Les sondages soulèvent à la fois des limites quantitatives et qualitatives en matière
de mesure de l’opinion publique. Ils supposent que tous les individus ont un avis à
donner, même lorsque ceux-ci choisissent de ne pas se prononcer. De plus, les
sondés sont influencés par le résultat attendu du sondage et peuvent donc émettre
une réponse contraire à leur opinion réelle.
Définition
Démocratie d’opinion : Le terme démocratie d’opinion désigne un mode d’exercice
du pouvoir politique dépendant fortement de l’opinion publique entendue comme la
volonté de la majorité des citoyens. Par extension, cette notion renvoie à la
tendance à recourir à des enquêtes et des sondages dans le but d’orienter les choix
politiques avec une plus grande réactivité.

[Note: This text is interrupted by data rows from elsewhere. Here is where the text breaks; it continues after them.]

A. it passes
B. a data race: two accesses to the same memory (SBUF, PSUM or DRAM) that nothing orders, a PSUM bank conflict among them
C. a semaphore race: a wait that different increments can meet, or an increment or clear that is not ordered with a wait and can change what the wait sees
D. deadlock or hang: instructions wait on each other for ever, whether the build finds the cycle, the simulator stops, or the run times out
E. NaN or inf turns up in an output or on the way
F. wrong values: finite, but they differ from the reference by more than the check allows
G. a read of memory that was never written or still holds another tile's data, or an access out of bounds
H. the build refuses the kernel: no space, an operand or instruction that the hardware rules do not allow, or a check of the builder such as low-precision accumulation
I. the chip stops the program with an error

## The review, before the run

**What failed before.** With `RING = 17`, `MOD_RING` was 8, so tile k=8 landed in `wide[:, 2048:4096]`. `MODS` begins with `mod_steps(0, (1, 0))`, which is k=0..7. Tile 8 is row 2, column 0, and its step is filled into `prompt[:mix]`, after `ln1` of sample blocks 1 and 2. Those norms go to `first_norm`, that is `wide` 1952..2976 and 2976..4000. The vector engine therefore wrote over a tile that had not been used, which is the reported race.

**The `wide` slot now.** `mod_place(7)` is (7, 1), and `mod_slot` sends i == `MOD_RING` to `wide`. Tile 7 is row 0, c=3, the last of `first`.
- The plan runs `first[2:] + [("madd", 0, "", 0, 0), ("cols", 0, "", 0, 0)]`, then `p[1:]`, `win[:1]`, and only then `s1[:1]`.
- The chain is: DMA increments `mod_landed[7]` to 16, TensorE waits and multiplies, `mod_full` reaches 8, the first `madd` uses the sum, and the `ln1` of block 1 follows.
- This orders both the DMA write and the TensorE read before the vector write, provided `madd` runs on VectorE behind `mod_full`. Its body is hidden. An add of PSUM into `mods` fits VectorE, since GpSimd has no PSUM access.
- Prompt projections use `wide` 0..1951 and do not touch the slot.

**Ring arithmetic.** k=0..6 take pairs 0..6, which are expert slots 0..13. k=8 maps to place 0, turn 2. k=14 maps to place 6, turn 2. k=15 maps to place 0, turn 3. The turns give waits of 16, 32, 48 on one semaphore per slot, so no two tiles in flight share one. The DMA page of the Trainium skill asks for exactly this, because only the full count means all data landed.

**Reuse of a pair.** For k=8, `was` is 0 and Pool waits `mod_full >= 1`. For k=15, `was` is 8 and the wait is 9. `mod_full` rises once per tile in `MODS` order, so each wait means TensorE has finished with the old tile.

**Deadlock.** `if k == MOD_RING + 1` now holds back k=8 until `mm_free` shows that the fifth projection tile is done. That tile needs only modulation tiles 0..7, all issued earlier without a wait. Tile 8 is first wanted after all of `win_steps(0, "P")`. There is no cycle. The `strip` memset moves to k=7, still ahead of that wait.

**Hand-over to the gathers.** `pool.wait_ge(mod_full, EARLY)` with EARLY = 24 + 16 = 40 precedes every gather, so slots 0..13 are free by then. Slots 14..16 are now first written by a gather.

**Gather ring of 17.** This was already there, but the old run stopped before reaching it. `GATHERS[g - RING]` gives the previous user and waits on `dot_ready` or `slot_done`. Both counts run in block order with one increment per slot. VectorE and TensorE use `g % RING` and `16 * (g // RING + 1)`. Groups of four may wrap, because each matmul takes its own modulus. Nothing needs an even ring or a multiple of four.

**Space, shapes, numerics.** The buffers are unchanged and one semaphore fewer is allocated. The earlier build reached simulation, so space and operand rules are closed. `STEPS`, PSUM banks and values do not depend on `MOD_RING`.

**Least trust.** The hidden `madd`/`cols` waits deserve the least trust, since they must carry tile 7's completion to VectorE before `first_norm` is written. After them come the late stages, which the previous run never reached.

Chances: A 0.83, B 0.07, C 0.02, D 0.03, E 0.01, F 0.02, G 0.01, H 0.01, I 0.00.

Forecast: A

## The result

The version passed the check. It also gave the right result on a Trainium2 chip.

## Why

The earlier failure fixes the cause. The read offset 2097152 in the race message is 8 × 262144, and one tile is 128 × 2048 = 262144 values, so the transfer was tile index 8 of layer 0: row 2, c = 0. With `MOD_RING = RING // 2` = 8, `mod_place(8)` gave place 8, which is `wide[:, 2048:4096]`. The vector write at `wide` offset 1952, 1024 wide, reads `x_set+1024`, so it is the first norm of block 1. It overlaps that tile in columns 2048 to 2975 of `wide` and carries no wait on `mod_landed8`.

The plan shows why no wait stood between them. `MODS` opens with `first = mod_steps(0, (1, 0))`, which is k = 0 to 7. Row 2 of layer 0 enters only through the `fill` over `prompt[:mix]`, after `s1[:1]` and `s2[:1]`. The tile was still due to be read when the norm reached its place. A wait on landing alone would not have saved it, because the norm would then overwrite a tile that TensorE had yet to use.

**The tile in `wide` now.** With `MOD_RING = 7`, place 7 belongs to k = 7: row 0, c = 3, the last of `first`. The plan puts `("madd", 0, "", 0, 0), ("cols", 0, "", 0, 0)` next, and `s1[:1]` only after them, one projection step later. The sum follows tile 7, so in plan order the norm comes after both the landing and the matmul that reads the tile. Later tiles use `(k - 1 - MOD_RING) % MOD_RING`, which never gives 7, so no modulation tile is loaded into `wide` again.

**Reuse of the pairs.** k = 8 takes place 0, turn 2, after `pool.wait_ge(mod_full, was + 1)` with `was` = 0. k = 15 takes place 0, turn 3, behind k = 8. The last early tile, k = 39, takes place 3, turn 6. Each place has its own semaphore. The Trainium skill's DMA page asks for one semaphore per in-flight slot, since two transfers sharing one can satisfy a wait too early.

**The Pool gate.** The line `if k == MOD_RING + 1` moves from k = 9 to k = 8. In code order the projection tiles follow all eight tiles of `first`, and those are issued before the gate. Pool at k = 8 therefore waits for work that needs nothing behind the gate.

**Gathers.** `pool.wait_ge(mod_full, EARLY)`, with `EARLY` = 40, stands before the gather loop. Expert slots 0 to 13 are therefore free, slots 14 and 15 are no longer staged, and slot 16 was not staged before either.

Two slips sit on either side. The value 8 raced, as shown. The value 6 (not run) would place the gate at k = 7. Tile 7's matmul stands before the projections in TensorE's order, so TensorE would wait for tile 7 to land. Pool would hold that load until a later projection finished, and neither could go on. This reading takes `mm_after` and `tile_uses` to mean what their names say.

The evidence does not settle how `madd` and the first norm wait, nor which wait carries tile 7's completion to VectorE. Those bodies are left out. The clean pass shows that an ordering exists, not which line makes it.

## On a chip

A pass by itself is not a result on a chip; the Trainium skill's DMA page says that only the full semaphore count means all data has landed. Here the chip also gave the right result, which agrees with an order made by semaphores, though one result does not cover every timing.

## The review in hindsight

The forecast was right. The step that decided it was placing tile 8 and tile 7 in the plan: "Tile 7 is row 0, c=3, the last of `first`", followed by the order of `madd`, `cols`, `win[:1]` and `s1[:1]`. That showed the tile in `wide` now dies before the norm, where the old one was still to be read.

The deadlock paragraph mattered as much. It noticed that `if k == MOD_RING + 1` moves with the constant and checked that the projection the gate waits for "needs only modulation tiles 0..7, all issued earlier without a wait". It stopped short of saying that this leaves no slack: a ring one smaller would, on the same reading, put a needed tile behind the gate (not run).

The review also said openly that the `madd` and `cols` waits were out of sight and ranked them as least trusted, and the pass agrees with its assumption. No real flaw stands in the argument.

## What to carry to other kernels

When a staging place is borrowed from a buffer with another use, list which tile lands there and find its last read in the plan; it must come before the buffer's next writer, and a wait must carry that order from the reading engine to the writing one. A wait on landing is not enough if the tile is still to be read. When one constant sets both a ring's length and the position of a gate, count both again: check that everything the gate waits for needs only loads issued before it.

La mesure la plus ancienne est celle de l’Ifop qui demande aux sondés leur degré
de satisfaction.
N.B.
Les côtes de popularité sont fortement dépendantes des événements. Si un sondage
mesurant la popularité est effectué après un évènement défavorable, il montrera un
résultat sans doute moins bon qu’un autre sondage effectué avant cet événement.
Mais alors, le sondage a-t-il réellement une influence sur le vote final ?

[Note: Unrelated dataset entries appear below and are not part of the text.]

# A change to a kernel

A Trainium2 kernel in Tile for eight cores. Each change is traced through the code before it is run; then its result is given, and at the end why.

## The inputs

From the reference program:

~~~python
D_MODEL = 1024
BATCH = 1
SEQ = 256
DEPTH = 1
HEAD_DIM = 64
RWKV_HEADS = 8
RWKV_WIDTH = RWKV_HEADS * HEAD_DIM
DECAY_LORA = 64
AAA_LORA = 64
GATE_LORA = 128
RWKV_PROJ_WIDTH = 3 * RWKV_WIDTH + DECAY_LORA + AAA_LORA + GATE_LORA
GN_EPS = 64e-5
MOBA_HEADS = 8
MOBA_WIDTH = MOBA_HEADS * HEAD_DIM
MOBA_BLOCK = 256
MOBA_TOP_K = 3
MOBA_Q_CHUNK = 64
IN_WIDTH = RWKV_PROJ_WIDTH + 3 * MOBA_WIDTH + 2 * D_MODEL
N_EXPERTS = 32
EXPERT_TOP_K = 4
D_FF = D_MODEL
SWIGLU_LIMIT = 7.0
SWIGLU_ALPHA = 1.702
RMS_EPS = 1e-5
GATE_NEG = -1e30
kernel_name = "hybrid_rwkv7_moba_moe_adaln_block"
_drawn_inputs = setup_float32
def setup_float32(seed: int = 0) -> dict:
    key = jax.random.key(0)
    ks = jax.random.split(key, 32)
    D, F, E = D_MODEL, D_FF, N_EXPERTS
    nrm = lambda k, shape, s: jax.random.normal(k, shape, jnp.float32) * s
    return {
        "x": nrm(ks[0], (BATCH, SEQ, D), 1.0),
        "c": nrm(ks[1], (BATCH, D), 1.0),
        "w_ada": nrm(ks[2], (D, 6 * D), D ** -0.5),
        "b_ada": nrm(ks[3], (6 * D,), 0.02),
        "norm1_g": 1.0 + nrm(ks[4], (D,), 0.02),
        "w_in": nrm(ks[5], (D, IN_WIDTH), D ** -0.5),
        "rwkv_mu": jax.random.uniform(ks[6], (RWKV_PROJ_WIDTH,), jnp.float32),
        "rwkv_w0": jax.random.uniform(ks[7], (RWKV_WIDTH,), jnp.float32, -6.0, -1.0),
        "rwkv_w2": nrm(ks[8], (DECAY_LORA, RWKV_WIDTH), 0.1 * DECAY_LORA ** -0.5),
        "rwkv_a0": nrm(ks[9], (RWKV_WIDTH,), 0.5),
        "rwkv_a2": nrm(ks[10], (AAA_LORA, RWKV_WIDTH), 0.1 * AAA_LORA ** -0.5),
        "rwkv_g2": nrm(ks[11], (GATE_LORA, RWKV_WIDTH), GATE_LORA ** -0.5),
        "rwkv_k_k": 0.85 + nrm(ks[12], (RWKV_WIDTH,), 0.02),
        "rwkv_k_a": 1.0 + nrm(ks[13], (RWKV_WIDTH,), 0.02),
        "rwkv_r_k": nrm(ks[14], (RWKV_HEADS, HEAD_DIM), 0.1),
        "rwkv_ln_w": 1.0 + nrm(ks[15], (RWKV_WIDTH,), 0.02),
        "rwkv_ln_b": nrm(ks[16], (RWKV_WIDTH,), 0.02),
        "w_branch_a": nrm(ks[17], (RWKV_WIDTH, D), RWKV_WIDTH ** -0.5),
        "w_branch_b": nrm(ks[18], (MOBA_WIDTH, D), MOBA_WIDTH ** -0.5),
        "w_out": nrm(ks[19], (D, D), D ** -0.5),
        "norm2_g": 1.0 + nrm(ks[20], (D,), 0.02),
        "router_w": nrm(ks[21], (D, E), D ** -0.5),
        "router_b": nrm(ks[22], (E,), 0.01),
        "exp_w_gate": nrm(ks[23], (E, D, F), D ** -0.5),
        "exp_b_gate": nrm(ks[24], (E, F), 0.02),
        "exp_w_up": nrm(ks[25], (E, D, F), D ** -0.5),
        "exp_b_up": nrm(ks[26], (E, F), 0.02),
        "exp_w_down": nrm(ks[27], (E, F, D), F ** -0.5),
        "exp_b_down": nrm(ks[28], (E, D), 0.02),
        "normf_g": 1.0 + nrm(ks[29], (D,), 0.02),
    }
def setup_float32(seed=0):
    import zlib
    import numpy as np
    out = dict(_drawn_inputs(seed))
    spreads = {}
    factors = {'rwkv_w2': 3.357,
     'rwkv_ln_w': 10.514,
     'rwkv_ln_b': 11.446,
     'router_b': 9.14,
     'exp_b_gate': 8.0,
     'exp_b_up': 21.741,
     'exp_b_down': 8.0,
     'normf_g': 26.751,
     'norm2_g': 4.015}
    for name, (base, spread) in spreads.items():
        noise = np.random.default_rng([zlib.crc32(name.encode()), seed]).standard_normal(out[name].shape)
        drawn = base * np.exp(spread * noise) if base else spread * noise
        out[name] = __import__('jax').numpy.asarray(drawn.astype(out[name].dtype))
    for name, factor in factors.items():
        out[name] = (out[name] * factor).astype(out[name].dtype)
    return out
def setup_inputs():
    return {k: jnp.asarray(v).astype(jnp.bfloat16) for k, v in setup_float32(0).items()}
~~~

Avec l’essor des sondages, les électeurs deviennent stratèges : un vote stratégique se
développe.
Par exemple, les sondages d’intention de vote peuvent créer une logique de « vote utile » :
les électeurs reportent leur intention de vote sur un candidat en position d’emporter le
suffrage (et non vers le ou la candidate la plus appréciée). C’est ce que l’on appelle, en
sciences politiques, les effets bandwagon (« prendre le train en marche »)
et underdog (« celui que l’on donne vaincu »).

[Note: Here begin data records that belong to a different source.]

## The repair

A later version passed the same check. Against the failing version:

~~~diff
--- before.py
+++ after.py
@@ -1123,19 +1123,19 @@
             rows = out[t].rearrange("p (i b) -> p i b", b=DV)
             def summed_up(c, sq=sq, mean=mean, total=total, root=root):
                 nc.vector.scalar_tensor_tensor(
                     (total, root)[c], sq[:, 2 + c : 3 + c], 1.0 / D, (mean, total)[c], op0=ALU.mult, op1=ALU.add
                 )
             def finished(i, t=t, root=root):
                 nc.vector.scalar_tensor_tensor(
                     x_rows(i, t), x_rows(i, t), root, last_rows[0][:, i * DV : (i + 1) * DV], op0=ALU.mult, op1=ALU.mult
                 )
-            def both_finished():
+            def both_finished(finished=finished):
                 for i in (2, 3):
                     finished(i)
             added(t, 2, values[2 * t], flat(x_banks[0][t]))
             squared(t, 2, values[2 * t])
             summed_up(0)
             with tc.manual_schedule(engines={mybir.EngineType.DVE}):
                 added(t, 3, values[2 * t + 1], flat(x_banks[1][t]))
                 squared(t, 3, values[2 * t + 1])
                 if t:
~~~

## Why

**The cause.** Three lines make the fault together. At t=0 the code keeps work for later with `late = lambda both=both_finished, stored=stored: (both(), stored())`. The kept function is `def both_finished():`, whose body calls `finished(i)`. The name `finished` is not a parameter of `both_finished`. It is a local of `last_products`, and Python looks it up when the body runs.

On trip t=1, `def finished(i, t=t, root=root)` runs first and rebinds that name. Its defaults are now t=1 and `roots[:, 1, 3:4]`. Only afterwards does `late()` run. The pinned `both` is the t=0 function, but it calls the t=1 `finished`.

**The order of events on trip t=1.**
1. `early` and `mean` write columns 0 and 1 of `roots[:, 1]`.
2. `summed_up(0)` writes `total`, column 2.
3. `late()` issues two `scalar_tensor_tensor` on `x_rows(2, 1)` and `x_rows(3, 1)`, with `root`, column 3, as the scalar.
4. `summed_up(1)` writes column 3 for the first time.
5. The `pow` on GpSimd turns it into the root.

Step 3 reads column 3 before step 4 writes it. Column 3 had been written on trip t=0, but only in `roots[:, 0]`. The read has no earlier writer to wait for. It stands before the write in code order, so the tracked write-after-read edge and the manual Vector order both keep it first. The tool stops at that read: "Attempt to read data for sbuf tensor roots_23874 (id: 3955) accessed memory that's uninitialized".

Pour Jean Stoetzel (1910-1987) qui a théorisé la méthode des sondages d’opinion en
France, un sondage n’influence pas plus l’issue d’une élection qu’un autre type
d’information. Selon lui, les sondages n’ont que des « effets limités » :
ils confirment les électeurs dans leurs intentions de vote ;
ils permettent aux indécis de se décider ;
ils permettent aux décidés d’être indécis.
Lorsque l’on interroge les électeurs sur le rôle joué par les sondages, ces derniers déclarent
que lors d’une campagne, les sondages ont un impact important. Pourtant, quand on leur
demande si leur choix est influencé par les sondages, ils répondent majoritairement que
ceux-ci n’ont aucun impact sur leur vote.
Conclusion :
L’histoire de l’opinion publique est relativement récente puisque cette notion est apparue
au siècle des Lumières. C’est seulement avec le développement de la démocratie
représentative qu’elle renvoie à l’opinion du plus grand nombre, notamment grâce à
l’ouverture du suffrage universel, à l'instruction et à l'essor de la presse. Ce n’est pourtant
qu’à partir des années 1960 que l’opinion publique commence véritablement à se
médiatiser, notamment grâce au développement des sondages.
Depuis quelques années, une alternative aux sondages semble se dessiner avec le
développement des réseaux sociaux, bien que ces derniers ne soient pas encore
totalement représentatifs de l’opinion publique.